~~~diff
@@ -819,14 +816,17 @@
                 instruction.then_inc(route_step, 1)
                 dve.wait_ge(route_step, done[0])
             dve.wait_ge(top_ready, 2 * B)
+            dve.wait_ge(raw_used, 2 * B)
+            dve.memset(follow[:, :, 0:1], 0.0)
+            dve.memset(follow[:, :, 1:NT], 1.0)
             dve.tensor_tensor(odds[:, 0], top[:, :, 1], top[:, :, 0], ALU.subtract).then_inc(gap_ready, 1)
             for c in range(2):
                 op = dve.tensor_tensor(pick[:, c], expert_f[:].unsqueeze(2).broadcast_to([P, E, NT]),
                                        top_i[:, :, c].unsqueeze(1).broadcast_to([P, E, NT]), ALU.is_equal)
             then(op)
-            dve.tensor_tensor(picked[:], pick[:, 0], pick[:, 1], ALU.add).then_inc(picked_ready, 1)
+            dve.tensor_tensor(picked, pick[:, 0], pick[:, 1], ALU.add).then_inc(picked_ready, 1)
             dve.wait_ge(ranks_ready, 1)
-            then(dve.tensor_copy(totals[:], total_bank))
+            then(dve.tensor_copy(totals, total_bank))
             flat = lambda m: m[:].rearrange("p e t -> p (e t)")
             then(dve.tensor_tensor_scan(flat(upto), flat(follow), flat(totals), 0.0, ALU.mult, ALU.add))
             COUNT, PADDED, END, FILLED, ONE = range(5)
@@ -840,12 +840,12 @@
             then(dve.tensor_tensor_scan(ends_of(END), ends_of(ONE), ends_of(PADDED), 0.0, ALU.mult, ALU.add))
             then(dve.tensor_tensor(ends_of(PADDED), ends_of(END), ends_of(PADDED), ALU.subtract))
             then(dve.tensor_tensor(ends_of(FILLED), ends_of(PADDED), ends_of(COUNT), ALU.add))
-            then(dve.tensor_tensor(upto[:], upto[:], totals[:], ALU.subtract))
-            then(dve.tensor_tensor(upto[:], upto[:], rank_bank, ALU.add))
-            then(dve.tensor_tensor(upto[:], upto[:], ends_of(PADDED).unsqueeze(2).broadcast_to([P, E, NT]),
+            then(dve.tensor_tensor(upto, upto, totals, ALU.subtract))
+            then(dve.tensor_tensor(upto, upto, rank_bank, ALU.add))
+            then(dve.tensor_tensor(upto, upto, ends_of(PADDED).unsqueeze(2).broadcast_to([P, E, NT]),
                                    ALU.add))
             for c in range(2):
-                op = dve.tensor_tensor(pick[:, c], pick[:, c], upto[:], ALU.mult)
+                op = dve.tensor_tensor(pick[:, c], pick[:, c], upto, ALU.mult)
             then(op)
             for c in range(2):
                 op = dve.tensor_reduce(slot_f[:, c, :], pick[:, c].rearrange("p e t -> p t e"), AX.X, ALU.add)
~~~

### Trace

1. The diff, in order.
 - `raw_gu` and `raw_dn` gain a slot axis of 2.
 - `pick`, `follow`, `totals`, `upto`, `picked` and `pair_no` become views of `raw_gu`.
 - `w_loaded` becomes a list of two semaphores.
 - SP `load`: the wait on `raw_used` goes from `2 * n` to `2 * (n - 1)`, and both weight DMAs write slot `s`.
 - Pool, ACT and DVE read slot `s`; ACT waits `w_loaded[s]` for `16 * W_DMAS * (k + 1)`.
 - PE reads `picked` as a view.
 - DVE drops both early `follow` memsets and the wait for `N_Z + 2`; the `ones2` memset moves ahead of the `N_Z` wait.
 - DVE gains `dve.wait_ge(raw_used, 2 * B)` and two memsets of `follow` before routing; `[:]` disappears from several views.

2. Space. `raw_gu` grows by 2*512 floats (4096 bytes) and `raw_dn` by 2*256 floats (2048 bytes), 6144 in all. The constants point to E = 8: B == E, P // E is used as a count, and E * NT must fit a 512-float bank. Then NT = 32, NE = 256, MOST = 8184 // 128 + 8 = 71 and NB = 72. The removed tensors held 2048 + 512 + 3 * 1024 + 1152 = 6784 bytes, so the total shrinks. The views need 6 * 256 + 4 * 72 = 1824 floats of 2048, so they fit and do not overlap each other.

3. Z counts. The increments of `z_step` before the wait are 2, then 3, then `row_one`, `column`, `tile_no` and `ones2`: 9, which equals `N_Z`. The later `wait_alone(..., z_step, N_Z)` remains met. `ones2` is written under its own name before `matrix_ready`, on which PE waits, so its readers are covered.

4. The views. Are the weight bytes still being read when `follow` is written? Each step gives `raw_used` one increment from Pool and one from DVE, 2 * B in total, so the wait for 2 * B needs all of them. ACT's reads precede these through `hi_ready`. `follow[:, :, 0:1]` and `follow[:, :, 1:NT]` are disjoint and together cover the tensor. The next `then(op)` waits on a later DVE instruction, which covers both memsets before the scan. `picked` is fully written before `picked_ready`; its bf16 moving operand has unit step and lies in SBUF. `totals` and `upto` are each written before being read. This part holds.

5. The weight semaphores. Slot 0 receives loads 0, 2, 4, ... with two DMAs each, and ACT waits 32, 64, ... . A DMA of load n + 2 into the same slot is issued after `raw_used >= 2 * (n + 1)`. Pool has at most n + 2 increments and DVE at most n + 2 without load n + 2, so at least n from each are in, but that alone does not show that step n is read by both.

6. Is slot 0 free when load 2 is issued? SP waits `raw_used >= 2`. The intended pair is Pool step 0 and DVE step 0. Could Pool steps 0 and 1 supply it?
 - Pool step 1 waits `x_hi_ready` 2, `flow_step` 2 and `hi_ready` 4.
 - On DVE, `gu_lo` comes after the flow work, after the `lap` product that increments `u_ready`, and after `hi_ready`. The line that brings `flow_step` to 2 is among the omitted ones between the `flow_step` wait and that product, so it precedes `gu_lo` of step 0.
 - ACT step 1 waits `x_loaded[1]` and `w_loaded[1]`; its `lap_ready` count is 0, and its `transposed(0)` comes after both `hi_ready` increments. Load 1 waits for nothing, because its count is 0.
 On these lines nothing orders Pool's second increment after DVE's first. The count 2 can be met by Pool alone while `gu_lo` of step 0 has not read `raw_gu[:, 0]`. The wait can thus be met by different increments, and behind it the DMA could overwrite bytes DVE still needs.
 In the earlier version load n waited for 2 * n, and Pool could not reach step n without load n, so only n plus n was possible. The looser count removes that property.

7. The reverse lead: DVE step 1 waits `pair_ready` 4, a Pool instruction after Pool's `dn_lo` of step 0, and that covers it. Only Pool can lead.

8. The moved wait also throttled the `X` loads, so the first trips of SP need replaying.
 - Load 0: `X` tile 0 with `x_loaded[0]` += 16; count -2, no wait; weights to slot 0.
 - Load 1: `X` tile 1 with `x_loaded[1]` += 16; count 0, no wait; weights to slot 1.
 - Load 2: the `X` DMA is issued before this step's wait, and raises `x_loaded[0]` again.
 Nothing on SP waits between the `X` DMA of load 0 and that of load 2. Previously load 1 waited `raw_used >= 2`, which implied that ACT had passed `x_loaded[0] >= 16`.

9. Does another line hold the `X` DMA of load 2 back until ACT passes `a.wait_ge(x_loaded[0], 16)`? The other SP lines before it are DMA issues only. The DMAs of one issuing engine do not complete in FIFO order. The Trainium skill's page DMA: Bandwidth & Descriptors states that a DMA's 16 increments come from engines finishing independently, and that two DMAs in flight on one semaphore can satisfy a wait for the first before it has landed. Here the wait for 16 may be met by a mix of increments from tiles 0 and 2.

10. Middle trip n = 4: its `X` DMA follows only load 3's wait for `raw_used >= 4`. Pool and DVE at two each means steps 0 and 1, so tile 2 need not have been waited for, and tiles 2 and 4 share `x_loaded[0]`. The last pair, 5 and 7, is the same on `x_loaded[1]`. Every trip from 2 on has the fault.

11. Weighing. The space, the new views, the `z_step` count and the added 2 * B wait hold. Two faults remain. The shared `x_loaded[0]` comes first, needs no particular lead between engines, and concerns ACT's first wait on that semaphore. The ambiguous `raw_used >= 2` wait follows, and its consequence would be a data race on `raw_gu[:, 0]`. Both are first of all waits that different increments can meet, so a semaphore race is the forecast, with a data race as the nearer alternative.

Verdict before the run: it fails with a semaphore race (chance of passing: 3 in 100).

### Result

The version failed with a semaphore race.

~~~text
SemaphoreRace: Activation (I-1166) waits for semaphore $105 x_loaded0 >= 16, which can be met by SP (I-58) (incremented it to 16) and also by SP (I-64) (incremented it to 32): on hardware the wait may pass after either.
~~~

_ _ _ _ _

◆ PROMPT: Report each line of the data in which "semaphores" occurs.

◆ WRITTEN REPLY:
 - `w_loaded` becomes a list of two semaphores.
5. The weight semaphores. Slot 0 receives loads 0, 2, 4, ... with two DMAs each, and ACT waits 32, 64, ... . A DMA of load n + 2 into the same slot is issued after `raw_used >= 2 * (n + 1)`. Pool has at most n + 2 increments and DVE at most n + 2 without load n + 2, so at least n from each are in, but that alone does not show that step n is read by both.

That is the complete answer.